Web Architecture Documents

Also in XML-Deviant

The More Things Change

Agile XML

Composition

Apple Watch

Life After Ajax?

In addition to the ad hoc, piecemeal work of responding to issues raised by the general Web and XML communities, the TAG is also working on (so far non-authoritative) documents addressing various issues of Web architecture. The TAG's Architecture Categorization seems to be serving as a kind of shared outline or roadmap of the parts of Web architecture which are slated for TAG documentation.

A large part of the TAG list traffic during February and March was response, discussion, and commentary on three documents which are part of the Architecture Categorization: "Introduction" by Tim Bray and Dan Connolly, "What Does a URI Identify?" by Norm Walsh and Stuart Williams, and "What Does a Document Mean?" by Paul Cotton and Norm Walsh.

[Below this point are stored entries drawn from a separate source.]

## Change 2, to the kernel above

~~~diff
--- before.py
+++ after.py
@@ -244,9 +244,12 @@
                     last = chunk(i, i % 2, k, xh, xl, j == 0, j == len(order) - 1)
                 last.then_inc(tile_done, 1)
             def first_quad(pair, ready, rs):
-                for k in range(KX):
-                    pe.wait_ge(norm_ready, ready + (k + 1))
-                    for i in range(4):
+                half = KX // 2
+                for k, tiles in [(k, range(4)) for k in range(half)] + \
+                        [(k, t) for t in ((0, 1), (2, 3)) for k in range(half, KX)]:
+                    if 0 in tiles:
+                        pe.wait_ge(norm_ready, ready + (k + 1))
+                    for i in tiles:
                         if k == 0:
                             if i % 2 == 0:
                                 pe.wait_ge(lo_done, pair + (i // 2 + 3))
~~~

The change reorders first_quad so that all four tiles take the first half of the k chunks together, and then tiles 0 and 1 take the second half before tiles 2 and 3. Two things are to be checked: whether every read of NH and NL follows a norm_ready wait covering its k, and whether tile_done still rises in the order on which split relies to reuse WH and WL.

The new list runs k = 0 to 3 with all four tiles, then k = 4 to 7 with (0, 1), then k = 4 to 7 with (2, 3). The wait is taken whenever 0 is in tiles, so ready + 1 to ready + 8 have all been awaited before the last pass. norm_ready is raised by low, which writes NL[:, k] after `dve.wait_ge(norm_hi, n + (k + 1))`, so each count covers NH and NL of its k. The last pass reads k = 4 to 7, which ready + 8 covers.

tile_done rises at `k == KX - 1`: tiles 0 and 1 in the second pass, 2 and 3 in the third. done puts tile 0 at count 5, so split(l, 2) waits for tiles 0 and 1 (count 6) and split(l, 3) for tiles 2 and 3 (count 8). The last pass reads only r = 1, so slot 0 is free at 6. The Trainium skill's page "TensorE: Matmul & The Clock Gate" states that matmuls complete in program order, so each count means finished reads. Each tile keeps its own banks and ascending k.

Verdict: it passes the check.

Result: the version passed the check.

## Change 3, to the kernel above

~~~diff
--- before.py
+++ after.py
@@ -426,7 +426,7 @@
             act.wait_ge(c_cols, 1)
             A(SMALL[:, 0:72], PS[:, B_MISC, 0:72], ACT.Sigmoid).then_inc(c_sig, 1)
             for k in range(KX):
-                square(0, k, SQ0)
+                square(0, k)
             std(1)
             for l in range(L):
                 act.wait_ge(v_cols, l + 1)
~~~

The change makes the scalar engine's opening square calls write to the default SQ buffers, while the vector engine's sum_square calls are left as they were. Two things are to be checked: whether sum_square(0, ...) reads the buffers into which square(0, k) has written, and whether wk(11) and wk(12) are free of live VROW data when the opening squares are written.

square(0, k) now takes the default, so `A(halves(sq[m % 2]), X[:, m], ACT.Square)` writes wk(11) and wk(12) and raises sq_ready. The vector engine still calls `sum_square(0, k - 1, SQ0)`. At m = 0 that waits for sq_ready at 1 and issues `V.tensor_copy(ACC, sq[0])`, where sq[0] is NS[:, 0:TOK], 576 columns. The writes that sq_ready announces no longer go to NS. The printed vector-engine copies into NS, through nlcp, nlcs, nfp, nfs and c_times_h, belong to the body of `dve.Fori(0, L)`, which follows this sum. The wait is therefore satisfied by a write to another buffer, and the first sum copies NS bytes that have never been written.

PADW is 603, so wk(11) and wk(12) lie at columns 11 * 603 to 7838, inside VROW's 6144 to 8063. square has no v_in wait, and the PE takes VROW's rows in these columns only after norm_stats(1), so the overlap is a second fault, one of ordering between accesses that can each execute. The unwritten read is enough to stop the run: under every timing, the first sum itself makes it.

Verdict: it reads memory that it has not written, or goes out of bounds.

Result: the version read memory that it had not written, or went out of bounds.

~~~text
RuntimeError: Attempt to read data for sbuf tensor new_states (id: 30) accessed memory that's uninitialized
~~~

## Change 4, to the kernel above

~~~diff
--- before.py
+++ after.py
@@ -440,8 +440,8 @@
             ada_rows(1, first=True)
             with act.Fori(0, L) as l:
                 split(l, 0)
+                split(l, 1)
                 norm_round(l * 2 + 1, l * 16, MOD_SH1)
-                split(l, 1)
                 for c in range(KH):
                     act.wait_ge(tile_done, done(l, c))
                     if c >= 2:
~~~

There is not space in this column to review the discussion surrounding these documents, but I recommend that interested developers at least read the documents themselves. And I do commend to your particular attention the discussions about the boundaries of the Web itself, which highlight the tendency and the risk of the seemingly ever expansive reach, if not the grasp, of the W3C.

Conclusion

One thing that can be said with certainty is that the TAG is not shirking from addressing the most fundamental questions about Web architecture. As for the quality, clarity, and utility of the answers, that remains to be seen, but the discussions suggest that, at this still rather early date, things are proceeding along the right track. But, despite whatever infrastructural changes need to be made, I think it's also clear that the TAG's work must continue to be based on a reciprocal, mutual, and open conversation between TAG members and as many non-TAG Web and XML developers as is practical.

The kind of technological work the TAG is tasked with, like all forms of scientific, technical, and critical inquiry, is ultimately a thoroughly social undertaking. While for various marketing or motivational reasons, the romanticizing myth of the lone hacker or lone computer scientist solitarily creating works of mystery and wonder will likely persist for a long time, no one should forget that ultimately that solitary figure is as mythical as every other figure of romantic genius. It is well and good to stress the degree to which individuals, as opposed to corporations, are indispensable to the Web's past and future flourishing, but no one should forget that those individuals are always embedded in social processes in which collaboration, cooperation, and unfettered inquiry are, in the final analysis, the real engines of innovation.